Importante: algumas empresas estão sendo vítimas de emissão de "notas frias" e, por este motivo, acabam sofrendo autuações. Da mesma forma, por falta de controle mais rígido, algumas empresas não remetem todas as notas para escrituração dentro do prazo legal, o que também gera problemas no cruzamento do SPED. Lembramos que a responsabilidade pelo envio das notas fiscais e demais documentos é da empresa-cliente, não sendo possível, por vezes, identificarmos prontamente a falta de envio de alguma informação.

Além do risco de autuação, o não envio de notas de entradas provoca tributação indevida, visto que sem a mesma não é possível creditar ICMS, IPI, PIS e COFINS - nos casos aplicáveis. Também o lucro apurado fica distorcido, assim como o estoque e o contas a pagar.

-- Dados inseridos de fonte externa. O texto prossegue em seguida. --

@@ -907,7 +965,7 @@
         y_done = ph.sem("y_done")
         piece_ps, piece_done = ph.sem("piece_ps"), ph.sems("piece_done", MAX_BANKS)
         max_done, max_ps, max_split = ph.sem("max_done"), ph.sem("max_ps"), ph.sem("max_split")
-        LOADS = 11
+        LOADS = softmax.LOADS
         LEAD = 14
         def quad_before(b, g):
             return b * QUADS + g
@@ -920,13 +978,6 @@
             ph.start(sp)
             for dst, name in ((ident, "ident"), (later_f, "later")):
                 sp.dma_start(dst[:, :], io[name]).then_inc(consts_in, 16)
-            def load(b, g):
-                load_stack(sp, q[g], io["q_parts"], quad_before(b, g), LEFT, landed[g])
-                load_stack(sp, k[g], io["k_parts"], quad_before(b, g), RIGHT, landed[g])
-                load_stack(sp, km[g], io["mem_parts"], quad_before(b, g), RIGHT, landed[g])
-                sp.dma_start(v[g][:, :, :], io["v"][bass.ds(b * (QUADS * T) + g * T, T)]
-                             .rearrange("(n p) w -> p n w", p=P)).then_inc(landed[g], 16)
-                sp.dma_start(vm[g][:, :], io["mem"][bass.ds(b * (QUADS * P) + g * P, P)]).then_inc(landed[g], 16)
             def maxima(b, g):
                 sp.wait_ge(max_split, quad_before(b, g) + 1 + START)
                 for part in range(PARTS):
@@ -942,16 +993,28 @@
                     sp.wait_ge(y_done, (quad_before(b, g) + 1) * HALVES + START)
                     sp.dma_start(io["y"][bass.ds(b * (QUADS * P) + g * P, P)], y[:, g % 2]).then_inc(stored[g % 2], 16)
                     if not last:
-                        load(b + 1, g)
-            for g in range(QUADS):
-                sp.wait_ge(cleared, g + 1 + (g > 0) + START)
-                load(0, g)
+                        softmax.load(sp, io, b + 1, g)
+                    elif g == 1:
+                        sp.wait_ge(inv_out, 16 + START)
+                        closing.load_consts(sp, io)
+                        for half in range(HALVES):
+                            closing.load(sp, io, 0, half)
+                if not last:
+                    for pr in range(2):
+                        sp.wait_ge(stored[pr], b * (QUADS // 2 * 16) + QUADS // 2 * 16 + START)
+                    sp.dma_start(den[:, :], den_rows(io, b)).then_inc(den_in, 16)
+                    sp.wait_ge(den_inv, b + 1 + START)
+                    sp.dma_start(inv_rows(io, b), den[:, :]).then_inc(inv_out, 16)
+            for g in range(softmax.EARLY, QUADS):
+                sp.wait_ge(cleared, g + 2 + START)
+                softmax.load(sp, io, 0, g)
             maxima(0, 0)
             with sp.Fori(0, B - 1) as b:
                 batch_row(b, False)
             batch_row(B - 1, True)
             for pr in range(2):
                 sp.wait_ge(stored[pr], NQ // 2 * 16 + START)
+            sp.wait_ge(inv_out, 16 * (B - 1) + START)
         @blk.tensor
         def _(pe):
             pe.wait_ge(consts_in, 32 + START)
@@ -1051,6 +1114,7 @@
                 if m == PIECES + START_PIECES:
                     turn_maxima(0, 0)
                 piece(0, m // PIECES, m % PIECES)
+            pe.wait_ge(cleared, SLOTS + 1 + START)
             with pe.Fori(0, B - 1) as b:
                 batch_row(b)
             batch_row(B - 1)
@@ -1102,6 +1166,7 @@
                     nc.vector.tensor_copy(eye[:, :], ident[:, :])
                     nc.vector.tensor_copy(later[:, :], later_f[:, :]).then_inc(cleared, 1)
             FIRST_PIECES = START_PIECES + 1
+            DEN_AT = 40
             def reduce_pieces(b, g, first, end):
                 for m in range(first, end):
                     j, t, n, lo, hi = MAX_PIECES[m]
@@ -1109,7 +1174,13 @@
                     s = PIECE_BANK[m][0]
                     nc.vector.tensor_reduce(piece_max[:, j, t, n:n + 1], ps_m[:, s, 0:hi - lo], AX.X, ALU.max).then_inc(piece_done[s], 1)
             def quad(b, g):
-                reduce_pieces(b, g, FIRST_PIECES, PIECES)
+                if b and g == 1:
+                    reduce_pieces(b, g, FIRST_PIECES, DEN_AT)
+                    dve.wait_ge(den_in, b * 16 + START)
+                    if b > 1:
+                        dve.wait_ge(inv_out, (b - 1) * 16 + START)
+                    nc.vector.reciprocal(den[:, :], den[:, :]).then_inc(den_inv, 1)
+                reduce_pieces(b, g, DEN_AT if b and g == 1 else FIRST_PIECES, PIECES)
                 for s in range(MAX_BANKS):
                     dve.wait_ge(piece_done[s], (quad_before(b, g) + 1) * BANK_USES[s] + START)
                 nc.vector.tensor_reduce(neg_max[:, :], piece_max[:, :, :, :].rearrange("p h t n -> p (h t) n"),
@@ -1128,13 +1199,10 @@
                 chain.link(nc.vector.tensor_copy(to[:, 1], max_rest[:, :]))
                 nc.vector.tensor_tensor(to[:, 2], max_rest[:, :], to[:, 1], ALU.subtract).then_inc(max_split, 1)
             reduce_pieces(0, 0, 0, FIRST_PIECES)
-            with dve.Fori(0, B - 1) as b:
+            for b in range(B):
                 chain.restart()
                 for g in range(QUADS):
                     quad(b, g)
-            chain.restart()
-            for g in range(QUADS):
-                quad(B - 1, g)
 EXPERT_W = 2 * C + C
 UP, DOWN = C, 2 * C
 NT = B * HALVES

Atualmente o reconhecimento de uma operação comercial por meio de nota fiscal eletrônica se dá diretamente no sistema de escrituração público. Antes desta implementação, existia o "canhoto da nota fiscal". Este "canhoto" passou a ser eletrônico, ou seja: as empresas reconhecem ou não que a operação é verdadeira e que o produto foi recebido. Este controle eletrônico permite, então, que a escrituração fiscal seja "conciliada" com a base de dados do fisco e minimiza sobremaneira o risco de aplicação de auto de infração por falta de escrituração de notas.

Oportunamente os setores envolvidos na JR&M farão contato e passarão orientações mais detalhadas, reforçando que a implementação ou não deste processo não elimina a responsabilidade pelo envio das notas fiscais para ecrituração.